Kolkata Metropolitian Area

There were cities with postcode (9400) which seemed unique .
So , I tried to insert the data into MongoDB after cleaning and converting the data into proper dictionary format using Data.py and performed the following query:
Find cities with postcode 9400

> db.kolkata_map.aggregate([ { $match : { 'address.postcode' : { $exists : 1 }, 'address.postcode' : '9400' } }, { $project : { ‘_id’ : 0, 'address.city' : 1, 'address.postcode' : 1 } } ])
Result of the query :
{ “address” : { “postcode” : “9400”, “city” : “Satkhira” } } { “address” : { “city” : “Satkhira”, “postcode” : “9400” } }

Satkhira is a district in Bangladesh . It shares its boundary with West bengal, India . So , I removed the documents with postal code (9400) as it would have been inappropriate to include these cities in the Kolkata Map dataset .

3 Conclusion

After this review of the data it’s obvious that the Kolkata area is incomplete, though I believe it has been well cleaned for the purposes of this exercise.
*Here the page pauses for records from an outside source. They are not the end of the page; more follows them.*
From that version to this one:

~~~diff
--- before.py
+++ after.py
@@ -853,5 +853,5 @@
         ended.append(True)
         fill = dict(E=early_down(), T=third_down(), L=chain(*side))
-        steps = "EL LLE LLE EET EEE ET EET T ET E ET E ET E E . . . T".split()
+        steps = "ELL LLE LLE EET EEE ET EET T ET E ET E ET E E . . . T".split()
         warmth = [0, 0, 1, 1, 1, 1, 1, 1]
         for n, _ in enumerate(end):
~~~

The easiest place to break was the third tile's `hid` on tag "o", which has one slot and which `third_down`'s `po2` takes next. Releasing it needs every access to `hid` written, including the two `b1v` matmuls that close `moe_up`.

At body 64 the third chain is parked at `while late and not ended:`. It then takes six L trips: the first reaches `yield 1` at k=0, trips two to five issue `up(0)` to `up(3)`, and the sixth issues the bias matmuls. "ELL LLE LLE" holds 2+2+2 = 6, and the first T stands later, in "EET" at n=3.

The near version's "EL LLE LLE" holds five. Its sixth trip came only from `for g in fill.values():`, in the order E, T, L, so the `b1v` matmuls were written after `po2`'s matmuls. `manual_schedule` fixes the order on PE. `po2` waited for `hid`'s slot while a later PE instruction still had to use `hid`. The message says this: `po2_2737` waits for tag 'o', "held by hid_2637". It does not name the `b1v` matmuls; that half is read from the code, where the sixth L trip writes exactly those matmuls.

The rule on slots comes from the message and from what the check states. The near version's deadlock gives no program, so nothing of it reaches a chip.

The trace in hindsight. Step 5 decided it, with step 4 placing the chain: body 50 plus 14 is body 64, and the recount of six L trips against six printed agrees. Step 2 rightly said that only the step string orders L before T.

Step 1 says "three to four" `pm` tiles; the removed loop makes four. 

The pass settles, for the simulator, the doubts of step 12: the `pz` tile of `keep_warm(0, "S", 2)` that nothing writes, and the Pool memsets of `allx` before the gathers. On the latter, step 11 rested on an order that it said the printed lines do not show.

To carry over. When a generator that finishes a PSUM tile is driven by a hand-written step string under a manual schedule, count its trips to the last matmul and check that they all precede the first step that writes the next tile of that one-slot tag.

It interests me to notice a fair amount of data for the city of Kolkata comes from Prototype Global Shoreline (PGS) .
The Prototype Global Shoreline (PGS) is a datasource which OSM have used for a lot of coastline data. The data was extracted from the public domain Landsat imagery via an image recognition algorithm ( Vectorisation software ) . As Kolkata is located in the banks of river Hoogly, it can be expected that most of it’s data comes from PGS source .
People of Kolkata who really care can be encouraged to fixup the PGS data to refine the accuracy. This may be possible using better imagery, ontheground GPS surveying, or other techniques. It is also possible (globally) using Landsat again, but this time manually. With a bit of human judgement we can work out the artefacts e.g. to achieve more natural lines/curves instead of zigzags.